バンコクモーターショーに出展した中国のEVメーカー、BYDのブース(資料写真、2023年3月21日、写真:REX/アフロ)

(藤谷 昌敏:日本戦略研究フォーラム政策提言委員・金沢工業大学客員教授・元公安調査庁金沢公安調査事務所長)

 これからの未来世界を展望すれば、カーボンニュートラル社会の実現に向けて、電気自動車の普及に伴う蓄電池、モーターなどの大量生産の必要性が予想され、銅、レアアース(希土類)、リチウム、ニッケル、コバルト、グラファイト、マンガンなどの需要拡大が見込まれている。
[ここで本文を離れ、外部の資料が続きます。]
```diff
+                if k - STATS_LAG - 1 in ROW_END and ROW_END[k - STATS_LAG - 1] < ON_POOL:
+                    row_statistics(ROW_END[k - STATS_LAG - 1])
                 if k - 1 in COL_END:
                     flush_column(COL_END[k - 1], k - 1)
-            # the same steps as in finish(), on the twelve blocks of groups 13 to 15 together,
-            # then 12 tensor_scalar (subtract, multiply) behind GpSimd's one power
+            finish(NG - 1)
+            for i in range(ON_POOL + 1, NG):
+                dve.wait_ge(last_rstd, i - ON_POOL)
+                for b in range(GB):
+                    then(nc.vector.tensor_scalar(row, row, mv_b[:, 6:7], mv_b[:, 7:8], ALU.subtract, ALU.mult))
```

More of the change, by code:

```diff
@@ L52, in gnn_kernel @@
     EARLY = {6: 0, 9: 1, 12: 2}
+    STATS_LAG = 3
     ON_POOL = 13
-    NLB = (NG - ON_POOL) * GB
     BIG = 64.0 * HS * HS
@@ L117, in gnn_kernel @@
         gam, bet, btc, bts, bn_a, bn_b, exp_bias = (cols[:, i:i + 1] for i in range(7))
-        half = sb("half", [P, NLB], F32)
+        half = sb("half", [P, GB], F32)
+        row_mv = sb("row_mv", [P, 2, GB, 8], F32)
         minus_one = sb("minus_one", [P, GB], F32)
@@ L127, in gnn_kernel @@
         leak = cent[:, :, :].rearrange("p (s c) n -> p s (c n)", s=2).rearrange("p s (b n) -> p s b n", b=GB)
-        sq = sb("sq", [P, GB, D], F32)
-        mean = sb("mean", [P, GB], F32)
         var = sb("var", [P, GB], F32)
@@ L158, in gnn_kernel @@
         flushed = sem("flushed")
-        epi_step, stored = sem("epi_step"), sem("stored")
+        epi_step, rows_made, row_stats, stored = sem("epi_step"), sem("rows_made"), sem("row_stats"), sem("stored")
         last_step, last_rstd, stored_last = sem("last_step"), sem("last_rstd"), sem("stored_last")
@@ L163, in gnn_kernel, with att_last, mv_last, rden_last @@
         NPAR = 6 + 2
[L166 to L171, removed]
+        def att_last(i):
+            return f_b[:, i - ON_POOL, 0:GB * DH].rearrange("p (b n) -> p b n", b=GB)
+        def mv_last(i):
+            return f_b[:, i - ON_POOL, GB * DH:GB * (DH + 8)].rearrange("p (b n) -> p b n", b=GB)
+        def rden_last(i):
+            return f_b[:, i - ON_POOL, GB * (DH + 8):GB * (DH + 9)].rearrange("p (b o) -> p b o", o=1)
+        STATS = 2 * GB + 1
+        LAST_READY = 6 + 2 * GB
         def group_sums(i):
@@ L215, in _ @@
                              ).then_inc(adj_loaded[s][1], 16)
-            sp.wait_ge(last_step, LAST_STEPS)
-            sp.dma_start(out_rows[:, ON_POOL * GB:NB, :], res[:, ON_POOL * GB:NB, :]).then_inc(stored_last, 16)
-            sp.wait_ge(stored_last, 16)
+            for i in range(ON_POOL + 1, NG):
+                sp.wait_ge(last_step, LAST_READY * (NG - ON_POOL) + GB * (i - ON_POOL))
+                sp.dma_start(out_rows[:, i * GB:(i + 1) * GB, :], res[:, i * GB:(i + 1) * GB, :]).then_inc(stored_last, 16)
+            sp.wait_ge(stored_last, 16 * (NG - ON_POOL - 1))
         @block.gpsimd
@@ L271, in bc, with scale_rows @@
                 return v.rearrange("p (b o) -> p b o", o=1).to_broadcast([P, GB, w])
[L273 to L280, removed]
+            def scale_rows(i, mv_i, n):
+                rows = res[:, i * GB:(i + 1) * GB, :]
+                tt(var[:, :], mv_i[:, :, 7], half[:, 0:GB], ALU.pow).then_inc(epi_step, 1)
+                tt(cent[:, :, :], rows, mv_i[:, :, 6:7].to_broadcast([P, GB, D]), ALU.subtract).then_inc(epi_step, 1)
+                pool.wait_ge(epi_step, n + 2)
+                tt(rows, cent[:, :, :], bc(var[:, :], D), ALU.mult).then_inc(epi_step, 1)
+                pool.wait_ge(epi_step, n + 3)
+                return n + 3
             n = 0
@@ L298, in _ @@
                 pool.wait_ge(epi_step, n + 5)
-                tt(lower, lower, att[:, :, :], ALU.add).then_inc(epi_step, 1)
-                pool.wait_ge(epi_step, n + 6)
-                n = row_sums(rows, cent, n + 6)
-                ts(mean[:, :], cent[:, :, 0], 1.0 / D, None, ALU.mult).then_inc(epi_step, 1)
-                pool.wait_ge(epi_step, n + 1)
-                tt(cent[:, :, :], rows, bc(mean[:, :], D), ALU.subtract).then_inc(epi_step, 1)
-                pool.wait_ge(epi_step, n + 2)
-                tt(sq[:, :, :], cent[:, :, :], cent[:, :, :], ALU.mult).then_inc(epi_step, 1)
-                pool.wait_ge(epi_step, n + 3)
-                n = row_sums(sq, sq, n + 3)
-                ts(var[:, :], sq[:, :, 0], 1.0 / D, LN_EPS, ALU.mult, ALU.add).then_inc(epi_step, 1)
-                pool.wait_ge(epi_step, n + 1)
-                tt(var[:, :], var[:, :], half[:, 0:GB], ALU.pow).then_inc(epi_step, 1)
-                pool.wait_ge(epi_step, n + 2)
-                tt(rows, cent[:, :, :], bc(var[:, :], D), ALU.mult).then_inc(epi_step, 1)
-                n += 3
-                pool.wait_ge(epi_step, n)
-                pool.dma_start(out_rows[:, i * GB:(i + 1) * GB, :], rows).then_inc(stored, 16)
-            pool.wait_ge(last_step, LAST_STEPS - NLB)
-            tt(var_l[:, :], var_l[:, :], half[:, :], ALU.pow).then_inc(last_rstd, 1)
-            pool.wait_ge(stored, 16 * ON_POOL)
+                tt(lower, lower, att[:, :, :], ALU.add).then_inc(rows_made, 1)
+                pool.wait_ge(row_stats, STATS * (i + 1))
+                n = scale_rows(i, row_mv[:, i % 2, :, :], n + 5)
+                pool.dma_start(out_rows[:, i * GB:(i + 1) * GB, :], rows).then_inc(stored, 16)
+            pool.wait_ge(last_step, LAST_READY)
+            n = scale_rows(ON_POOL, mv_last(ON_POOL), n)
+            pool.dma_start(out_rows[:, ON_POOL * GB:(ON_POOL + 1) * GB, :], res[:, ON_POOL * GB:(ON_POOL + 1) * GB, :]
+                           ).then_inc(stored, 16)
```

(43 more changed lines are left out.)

 問題なのは、重要鉱物の加工プロセスと製造技術のほとんどが中国に集中しており、世界のリチウムの約60%、その他の重要鉱物の約80%を精製し、電気自動車用蓄電池の約80%以上の生産を独占していることだ。

 さらに中国政府は、レアアースを使った高性能磁石などの製造技術の輸出を禁止する処置を検討しているとされ、米国の対中締め付けに対抗する。

 中国は、半導体規制をはじめとする米国、日本、欧州諸国による圧力の中、重要産業のサプライチェーンを自国内で完結させる政策を進めており、今後、レアアースのような世界シェアが圧倒的に高い分野を武器として、米国やその同盟国に圧力をかけていくものと思われる。中国が製造技術を禁輸すれば、磁石メーカーを持たない米欧は新規参入が困難となり、中国に完全に依存を強いられる状況となる。中国は設備投資を進めて大規模生産による低コストでの磁石製造を進めており、今後、さらに市場を席巻する可能性がある。